Friday Fuzzy Lessons

Anyone who has raised a man, dated a man, is a man, etc…knows that it being a good man doesn’t just happen.  It takes hard work and dedication, laughter and tears, blood and sweat…and a few lessons.

So I dedicate Fridays on my blog to share with you some of the lessons I have attempted to teach Fuzzy.  Not all of them have stuck.  Heck, sometimes I’m the one that’s learning something.

Our lesson this week:


wowzers, I have an angry child at times.  He has temper issues.  Certainly not as bad as some parents have, but much worse than I am able to accept.  Fuzzy gets bent out of shape when things don’t go his way.  That isn’t OK in my house, or in the world.  You have to learn to go with the flow, bend with the breeze.  I have been trying to teach Fuzzy to take a deep breath and walk away.

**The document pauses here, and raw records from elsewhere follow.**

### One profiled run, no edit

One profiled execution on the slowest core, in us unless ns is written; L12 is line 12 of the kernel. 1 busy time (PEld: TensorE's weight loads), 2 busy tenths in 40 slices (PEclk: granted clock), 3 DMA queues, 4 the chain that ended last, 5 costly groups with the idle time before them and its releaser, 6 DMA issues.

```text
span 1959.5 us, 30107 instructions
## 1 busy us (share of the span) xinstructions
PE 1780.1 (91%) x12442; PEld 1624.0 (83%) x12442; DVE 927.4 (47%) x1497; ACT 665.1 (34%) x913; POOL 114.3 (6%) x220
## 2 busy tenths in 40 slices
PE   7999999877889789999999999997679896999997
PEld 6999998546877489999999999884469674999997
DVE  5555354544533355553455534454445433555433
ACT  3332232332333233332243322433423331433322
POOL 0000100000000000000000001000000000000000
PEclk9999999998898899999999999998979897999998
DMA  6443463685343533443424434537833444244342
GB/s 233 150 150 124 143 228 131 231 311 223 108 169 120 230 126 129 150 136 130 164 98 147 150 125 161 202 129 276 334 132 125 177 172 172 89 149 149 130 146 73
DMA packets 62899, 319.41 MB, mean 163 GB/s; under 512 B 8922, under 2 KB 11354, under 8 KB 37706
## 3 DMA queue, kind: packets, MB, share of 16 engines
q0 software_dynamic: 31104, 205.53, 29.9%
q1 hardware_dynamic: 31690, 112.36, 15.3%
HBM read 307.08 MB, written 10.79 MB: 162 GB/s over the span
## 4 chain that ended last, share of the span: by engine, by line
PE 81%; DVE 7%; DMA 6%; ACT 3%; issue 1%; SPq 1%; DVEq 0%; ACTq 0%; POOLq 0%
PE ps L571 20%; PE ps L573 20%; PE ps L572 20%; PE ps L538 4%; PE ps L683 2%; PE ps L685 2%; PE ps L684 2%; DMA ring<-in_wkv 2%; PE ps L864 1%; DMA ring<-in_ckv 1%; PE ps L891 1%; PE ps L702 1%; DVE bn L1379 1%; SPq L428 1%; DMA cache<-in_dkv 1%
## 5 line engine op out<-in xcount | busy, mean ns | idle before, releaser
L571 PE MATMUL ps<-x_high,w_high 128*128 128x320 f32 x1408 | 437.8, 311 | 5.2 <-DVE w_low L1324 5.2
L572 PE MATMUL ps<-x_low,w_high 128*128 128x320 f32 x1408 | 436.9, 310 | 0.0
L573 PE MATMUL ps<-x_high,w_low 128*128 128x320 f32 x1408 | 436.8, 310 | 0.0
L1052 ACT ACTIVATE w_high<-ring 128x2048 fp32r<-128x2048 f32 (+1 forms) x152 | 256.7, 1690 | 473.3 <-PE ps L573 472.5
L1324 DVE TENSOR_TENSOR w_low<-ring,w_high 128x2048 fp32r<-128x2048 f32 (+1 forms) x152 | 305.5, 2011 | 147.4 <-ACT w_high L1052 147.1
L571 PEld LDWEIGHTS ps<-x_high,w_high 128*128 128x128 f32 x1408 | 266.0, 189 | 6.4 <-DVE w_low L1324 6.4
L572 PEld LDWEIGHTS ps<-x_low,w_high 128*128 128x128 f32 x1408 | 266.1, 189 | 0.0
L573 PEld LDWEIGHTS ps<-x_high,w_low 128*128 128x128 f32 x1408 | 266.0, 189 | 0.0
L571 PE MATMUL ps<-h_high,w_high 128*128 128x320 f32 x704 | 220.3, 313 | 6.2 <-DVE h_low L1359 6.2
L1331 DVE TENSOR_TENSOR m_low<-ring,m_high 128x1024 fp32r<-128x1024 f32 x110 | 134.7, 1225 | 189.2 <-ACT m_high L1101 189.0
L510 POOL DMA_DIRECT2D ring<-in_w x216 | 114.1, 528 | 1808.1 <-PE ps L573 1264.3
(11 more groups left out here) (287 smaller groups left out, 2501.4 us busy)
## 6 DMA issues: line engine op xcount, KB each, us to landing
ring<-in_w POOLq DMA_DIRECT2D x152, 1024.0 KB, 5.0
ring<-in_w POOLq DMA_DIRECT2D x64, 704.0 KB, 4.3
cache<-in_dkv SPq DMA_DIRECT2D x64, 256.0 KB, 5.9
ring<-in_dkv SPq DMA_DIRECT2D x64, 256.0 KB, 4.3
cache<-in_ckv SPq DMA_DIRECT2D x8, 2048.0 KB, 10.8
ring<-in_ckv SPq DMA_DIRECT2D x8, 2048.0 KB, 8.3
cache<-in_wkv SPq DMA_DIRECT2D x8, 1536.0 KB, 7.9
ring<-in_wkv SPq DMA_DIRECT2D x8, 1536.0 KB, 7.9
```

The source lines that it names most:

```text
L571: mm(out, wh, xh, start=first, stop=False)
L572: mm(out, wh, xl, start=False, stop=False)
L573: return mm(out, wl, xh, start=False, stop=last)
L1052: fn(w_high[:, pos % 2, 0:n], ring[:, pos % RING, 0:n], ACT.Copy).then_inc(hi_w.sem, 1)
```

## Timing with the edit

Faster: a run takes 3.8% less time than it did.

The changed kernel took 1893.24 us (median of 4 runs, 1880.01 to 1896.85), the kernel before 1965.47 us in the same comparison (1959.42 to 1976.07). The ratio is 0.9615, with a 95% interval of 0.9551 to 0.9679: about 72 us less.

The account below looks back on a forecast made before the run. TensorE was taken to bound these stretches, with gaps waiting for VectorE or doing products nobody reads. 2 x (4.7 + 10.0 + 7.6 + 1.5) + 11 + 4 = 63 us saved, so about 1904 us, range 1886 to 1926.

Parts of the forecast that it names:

He gets so angry at the smallest bump in the road that his face turns red, he storms from a room, and can not be talked to by anyone.  At that moment there is no discussing anything with the boy, he’s MAD.  Over the weekend his angry showed its ugly face and I was at my wits end.  After his apology to me I sat with him and told him that everyone feels mad, but it’s what you do with that madness that makes the difference.  I gave him some ideas on how to take a deep breath and count to ten.  I taught him to question whether this MAJOR ISSUE would matter next week.  I tried to get him to understand that not everything is a big deal, somethings are out of our control.  We hugged  and we laughed and we moved on.

Our talk included some coping tips.  If he was at school he needed to politely walk away from another student who was getting on his nerves.  If it was a teacher he needed to breath and repeat to himself that he needed to calm down and see their side, to not take everything personal.  When it came to other adults that were pulling his chain he needed to decide if they were joking … and go from there.

That’s when I told him that he could get mad, but he couldn’t act mad. 
(I also made him write that sentence 25 times)

Something seemed to click in his brain and this week has been a bit better.

So next time you’re seeing mad…do what Fuzzy does.  Repeat to yourself that it’s OK to get mad, but not OK to act that way.

About fuzzysmom

Mom to one 8 year old fondly refered to as Fuzzy. He's smart, funny, smelly, intelligent and the wind beneath my wings. Besides raising an amazing son I'm also quite crafty.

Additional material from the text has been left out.